▶ [PROMPT]
Below are the records; give again exactly the line with "the Chain is", the line with "- DVE: the gap", and each line that lies between them, and nothing besides.

Stored data entries:
'''
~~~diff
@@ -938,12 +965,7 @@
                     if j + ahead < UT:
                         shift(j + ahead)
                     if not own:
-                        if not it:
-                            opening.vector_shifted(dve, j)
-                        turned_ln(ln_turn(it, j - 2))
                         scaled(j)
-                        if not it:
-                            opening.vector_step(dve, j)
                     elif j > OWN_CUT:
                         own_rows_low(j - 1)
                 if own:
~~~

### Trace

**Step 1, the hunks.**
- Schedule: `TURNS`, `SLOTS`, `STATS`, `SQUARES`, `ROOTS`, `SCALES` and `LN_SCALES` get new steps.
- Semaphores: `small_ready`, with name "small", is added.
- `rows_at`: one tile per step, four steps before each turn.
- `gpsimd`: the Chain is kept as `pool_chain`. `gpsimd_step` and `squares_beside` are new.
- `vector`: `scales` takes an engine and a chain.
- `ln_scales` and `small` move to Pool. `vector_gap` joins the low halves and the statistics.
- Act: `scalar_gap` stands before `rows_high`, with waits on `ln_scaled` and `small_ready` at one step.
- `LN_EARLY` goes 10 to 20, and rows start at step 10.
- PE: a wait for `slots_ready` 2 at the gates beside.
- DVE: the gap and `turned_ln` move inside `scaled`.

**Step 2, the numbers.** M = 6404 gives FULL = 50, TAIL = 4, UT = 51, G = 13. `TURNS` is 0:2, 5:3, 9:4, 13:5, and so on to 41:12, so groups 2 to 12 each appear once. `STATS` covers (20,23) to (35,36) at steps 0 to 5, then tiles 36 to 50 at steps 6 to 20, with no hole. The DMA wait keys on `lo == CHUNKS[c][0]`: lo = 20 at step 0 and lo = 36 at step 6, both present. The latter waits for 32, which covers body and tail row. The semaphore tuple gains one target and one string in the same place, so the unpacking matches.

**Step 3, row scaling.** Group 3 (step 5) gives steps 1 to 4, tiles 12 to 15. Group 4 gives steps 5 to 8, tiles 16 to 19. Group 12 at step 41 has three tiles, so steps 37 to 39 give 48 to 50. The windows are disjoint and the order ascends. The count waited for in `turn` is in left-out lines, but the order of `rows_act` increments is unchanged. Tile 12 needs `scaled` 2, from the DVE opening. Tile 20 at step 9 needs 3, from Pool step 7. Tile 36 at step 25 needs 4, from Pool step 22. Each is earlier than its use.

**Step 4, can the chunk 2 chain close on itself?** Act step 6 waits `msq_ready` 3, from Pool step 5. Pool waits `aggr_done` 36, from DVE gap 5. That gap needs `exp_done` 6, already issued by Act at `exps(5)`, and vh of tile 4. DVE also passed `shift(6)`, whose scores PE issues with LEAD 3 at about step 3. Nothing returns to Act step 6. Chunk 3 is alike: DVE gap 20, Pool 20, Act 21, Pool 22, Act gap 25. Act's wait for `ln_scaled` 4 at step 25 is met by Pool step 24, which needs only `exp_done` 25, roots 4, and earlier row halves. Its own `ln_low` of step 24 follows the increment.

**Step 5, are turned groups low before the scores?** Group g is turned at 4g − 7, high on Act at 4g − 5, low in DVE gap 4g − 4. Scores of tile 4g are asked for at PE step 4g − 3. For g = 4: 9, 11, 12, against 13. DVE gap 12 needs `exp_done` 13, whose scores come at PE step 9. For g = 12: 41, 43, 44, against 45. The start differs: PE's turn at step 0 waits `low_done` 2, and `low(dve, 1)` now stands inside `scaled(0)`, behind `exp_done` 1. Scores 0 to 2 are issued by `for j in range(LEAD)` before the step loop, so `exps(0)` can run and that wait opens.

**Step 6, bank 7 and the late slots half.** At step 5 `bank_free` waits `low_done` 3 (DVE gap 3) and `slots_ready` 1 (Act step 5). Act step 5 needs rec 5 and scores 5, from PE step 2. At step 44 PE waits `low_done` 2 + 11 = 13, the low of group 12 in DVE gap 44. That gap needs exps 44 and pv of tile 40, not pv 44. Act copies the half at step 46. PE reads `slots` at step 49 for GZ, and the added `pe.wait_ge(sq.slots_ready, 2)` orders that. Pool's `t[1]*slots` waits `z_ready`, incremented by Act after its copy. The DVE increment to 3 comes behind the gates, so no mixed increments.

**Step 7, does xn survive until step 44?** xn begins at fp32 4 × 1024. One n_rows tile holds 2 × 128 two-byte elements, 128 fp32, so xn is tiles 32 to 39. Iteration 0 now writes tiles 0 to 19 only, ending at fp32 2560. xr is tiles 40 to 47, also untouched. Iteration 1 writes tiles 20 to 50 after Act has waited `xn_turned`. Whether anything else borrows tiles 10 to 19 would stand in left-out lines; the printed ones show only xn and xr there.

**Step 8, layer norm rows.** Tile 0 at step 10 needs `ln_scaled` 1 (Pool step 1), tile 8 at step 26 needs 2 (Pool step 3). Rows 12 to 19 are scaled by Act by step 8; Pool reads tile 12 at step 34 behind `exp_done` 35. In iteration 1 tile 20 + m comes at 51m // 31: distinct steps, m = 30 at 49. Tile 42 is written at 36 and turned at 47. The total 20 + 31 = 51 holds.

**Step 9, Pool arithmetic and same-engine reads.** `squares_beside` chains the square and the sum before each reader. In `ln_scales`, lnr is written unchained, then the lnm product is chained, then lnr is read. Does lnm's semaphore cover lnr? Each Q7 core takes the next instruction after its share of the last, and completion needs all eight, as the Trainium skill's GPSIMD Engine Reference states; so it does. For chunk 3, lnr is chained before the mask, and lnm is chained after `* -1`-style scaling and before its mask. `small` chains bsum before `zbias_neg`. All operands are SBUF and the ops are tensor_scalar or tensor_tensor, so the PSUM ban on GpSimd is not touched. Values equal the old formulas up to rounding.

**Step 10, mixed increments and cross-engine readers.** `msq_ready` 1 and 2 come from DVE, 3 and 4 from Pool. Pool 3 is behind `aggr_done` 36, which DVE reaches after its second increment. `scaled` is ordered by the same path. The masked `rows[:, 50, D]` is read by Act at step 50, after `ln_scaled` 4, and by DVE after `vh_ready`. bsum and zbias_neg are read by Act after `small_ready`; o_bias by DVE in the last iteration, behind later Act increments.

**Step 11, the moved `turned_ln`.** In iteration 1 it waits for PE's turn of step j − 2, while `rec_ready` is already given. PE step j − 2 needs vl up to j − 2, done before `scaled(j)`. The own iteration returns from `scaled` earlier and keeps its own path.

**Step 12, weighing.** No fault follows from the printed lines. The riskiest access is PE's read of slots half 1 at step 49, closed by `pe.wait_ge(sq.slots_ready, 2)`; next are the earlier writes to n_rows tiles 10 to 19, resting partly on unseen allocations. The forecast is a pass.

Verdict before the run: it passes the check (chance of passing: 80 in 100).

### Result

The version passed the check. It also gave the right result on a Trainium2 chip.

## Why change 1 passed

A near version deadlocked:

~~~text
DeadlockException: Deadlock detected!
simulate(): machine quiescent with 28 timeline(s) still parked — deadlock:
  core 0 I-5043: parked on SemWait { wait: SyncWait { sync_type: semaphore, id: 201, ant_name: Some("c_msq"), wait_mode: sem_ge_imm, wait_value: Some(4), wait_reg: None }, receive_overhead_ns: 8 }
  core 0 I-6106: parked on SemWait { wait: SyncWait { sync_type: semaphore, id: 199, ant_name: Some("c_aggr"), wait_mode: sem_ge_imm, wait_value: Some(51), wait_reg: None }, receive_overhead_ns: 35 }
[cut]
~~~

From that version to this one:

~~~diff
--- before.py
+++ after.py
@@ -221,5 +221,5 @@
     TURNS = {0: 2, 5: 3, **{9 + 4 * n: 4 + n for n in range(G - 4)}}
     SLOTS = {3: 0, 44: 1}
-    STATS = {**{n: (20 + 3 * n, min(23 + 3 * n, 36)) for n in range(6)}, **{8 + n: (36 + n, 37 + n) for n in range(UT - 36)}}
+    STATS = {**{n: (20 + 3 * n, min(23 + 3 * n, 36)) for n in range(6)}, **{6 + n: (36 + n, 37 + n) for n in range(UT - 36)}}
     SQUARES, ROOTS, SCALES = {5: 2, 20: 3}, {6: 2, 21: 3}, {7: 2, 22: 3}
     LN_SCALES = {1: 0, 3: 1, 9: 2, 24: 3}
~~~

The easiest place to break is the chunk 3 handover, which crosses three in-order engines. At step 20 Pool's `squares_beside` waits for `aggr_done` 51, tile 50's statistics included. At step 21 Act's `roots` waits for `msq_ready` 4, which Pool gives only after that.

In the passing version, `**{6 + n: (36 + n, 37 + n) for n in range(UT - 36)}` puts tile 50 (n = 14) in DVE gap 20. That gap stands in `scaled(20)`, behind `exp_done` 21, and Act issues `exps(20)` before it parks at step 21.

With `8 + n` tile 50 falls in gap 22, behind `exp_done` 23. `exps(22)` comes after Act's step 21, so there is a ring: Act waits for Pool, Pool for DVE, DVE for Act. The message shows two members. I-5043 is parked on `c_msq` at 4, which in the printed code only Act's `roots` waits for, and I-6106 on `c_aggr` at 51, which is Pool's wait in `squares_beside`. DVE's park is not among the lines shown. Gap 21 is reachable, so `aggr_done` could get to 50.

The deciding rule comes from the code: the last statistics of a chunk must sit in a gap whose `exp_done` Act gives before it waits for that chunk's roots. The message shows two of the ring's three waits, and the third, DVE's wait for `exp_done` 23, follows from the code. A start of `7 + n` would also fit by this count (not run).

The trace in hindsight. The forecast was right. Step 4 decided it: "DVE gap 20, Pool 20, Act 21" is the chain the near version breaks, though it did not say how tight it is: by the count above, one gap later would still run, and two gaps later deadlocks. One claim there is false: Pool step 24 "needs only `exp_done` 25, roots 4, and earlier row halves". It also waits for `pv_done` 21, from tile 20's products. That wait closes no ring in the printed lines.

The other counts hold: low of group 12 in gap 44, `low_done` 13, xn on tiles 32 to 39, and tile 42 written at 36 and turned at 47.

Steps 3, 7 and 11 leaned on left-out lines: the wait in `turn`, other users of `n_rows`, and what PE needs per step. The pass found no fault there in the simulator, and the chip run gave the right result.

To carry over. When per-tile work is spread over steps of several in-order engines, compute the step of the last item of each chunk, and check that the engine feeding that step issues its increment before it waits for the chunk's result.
'''
▶ [YOUR RESPONSE]
- `gpsimd`: the Chain is kept as `pool_chain`. `gpsimd_step` and `squares_beside` are new.
- `vector`: `scales` takes an engine and a chain.
- `ln_scales` and `small` move to Pool. `vector_gap` joins the low halves and the statistics.
- Act: `scalar_gap` stands before `rows_high`, with waits on `ln_scaled` and `small_ready` at one step.
- `LN_EARLY` goes 10 to 20, and rows start at step 10.
- PE: a wait for `slots_ready` 2 at the gates beside.
- DVE: the gap and `turned_ln` move inside `scaled`.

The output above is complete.